Our findings also suggest that a substantial proportion (42-43%) of lymphomas initially reported to the cancer registry as NOS or unclassifiable in fact could be classified as a more detailed subtype after re-review of the diagnostic pathology report. We also observed that a small proportion of cases originally reported as a specific code were assigned NOS by the coder, but that the total proportion of cases assigned as NOS was only slightly lower for the coder-reviewed versus registry-assigned groups. Of those cases that remained unclassifiable after coder review, pathology report mention of inadequate specimen quality was the most common reason why a more detailed subtype could not be assigned. Less than 10% of pathology reports did not yield a detailed subtype because the pathologist considered the specimen truly unclassifiable. This proportion is lower than our prior finding of 25% of lymphoma NOS cases considered as unclassifiable after microscopic re-review by an expert hematopathologist (21). Cases originally classified as NOS varied with respect to age, geography, and particularly evidence of AIDS, and the distributions of subtypes for “resolved” NOS cases varied from the expected distribution. These variations, coupled with the high prevalence of NOS lymphomas, which represented about one in five of all NHLs reported to the Surveillance, Epidemiology, and End Results program, suggest that the misclassification of classifiable lymphomas as NOS may have biased prior Surveillance, Epidemiology, and End Results data-based assessments of NHL subtype-specific incidence and survival (25-29). Therefore, the surveillance of lymphoma subtypes could be improved by routine secondary editing or review of histologic coding by cancer registry personnel for all lymphomas initially reported as NOS.

Between the 1988 to 1994 and 1998 to 2000 study groups, which were chosen to differ temporally in relation to the adoption of the REAL and WHO classification schemes, we observed only subtle differences in overall or subtype-specific agreement for the most part. Overall agreement of computer-assigned and re-reviewed ICD-O-3 code was identical (77%) in both groups, as was the proportion of resolvable NOS cases (42-43%). For specific subtype groupings, agreement did seem to improve over time for the mantle cell, lymphoplasmacytic, and some of the T-cell lymphoma groups but was comparable for most other subtype groupings. In addition, completeness of the malignant cell type variable improved from 32% to 64% between the two study time periods.

Several factors may affect the generalizability of our findings. First, lymphoma subtype distributions in the San Francisco Bay Area generally differ from those in other regions during the study years, particularly with respect to HIV-associated lymphomas. The higher incidence of these lymphomas may influence local classification practices (e.g., classification of central nervous system lymphomas as NOS).
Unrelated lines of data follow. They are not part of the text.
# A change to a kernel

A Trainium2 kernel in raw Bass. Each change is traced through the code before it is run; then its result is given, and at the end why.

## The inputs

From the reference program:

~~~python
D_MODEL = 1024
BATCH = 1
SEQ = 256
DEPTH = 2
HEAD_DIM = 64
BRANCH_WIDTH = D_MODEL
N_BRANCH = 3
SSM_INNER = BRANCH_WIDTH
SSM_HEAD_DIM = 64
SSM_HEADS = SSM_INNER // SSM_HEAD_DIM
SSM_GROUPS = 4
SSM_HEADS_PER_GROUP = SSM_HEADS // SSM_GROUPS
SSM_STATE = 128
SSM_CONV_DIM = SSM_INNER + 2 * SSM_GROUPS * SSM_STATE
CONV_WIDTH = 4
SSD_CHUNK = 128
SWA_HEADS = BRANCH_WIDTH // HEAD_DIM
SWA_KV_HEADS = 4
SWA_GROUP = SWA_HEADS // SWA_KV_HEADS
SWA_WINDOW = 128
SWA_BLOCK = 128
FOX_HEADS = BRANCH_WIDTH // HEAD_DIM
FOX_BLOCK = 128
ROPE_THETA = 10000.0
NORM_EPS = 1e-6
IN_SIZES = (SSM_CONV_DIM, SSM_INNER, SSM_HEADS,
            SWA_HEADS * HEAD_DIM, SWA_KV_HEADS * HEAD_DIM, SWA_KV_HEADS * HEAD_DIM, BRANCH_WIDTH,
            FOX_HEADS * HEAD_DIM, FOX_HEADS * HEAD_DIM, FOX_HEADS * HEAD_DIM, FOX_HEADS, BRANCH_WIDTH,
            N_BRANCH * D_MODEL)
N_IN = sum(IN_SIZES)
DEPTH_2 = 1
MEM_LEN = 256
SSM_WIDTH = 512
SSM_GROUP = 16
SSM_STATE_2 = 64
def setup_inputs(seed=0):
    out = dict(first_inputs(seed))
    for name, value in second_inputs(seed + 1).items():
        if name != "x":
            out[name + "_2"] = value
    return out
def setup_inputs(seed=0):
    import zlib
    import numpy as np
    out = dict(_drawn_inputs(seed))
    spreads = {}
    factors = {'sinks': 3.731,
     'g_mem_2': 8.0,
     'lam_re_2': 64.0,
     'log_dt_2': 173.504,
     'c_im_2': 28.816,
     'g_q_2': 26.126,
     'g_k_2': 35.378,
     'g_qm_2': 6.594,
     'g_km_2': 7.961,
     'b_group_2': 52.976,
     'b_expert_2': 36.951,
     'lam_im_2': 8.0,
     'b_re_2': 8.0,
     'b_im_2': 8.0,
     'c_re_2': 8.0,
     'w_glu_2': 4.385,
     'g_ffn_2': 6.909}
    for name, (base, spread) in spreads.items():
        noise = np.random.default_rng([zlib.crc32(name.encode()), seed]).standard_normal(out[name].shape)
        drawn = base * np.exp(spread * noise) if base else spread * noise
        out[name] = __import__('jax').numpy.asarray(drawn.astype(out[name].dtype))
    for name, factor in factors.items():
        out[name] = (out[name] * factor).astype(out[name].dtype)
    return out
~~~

However, reasons for NOS classification did not vary significantly between patients with and without AIDS, although a slightly higher percentage of AIDS lymphoma patients (21% versus 15%) were classified as NOS because “assay information was not available” from the pathology report, suggesting differences in diagnostic procedures for HIV and non–HIV-associated lymphomas. Second, we delineated our case series according to ICD-O-2–defined codes for lymphomas and thereby did not include cases originally coded as leukemias or other lymphoid neoplasms in our case series. Thus, our data cannot speak well to the reliability of codes for lymphoma entities with leukemic presentations (e.g., 9820). Third, for the 1998 to 2000 study group, we were unable to obtain a substantial proportion of pathology reports requested from hospitals. As much of this nonparticipation occurred at the hospital rather than patient level, our final study group might be of biased representation with respect to pathologist diagnostic or cancer registrar coding practices that differ among hospitals irrespective of their teaching status. This effect is probably minor, as histologic subtype distributions were generally comparable between the participating and nonparticipating groups, with only a slightly greater proportion of large B-cell lymphomas (ICD-O-3 code 9680) in the participating group.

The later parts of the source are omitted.